A picture tells more than a thousand words, but one should only model those things that have an added value when modeled visually. For some things, such as business rules, I have the feeling that a business rule language is more readable than a cluttered diagram or a scientific language such as OCL. Having said this, don't get me wrong: expressing a business rule in a programming language such as Java, C#, or Ruby is equally good for me.

I have the feeling that in CASE tools today we have reached the productivity equivalent to what could be done with a 4 GL language. The next step forward will be either massive code generation or the introduction of a functional language.
State Modeling

Every UML tool supports state diagrams, which is a first-class citizen in the UML diagram family. However, only few tools allow simulating the states and transitions (e.g. Rational Rose Real-time). Also, almost none of the tools support the ability to validate a finite state machine: Is what I've modeled finite or infinite, is it representing exactly what I had in mind? Etc.

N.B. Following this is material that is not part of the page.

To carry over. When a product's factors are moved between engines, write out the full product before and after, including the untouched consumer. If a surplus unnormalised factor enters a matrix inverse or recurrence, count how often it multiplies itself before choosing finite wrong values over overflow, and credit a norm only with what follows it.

In real-life, finite state machines are used to model object state, technical workflows, business collaboration workflows, etc. I can assure you that a complex state diagram with sub-state machines etc. is very hard to validate manually. A tool should be there to help you in these efforts. It could check whether it is indeed finite, it could allow you to simulate the different states and transitions between states, etc.

Visualizing the Architecture

Starting from a set of binaries, a CASE tool could calculate the cumulative dependency of each component. (The cumulative dependency of a component is a figure that gives an indication of the complexity.) The CASE tool could also check for layer violations, depending on the strategy you want to see applied (strict layering versus "loose layering"), and check whether the layering has been violated.

Many tools only allow you to start from the code, while an architect (and also a designer and software developer) would like to have an insight in the big picture. Where does this component fit into the general picture? Is it allowed to access component Y and Z, or would this violate the layering or even introduce circular dependencies?

How do we currently work around these issues? Circular dependencies are detected using a daily build cycle. However, the compiler cannot detect when the layering strategy is violated.

In smaller projects it is possible to manually visualize the actual architecture, but for bigger projects this takes quite some time and is destined become out of sync.

The ability to visualize the component architecture would help tremendously in steering and following-up on the architecture being built (actual architecture) and the planned architecture. When you notice that the actual architecture starts deviating from the planned architecture, you can revise the architecture in an early stage, either by approaching the developers to get the components back in line with the envisioned architecture and/or by revising the envisioned architecture.

Conclusion

I hope that I made you realize—whether you believe in OO CASE tools or not—that there are quite some features that can be implemented today. Instead, all CASE tools are currently focusing on design pattern injection, Model-Driven Architecture, etc. The first OO CASE tool vendor that figures out how to break out of this cage and start addressing what is really required to get us to the next level at a decent price will be victorious.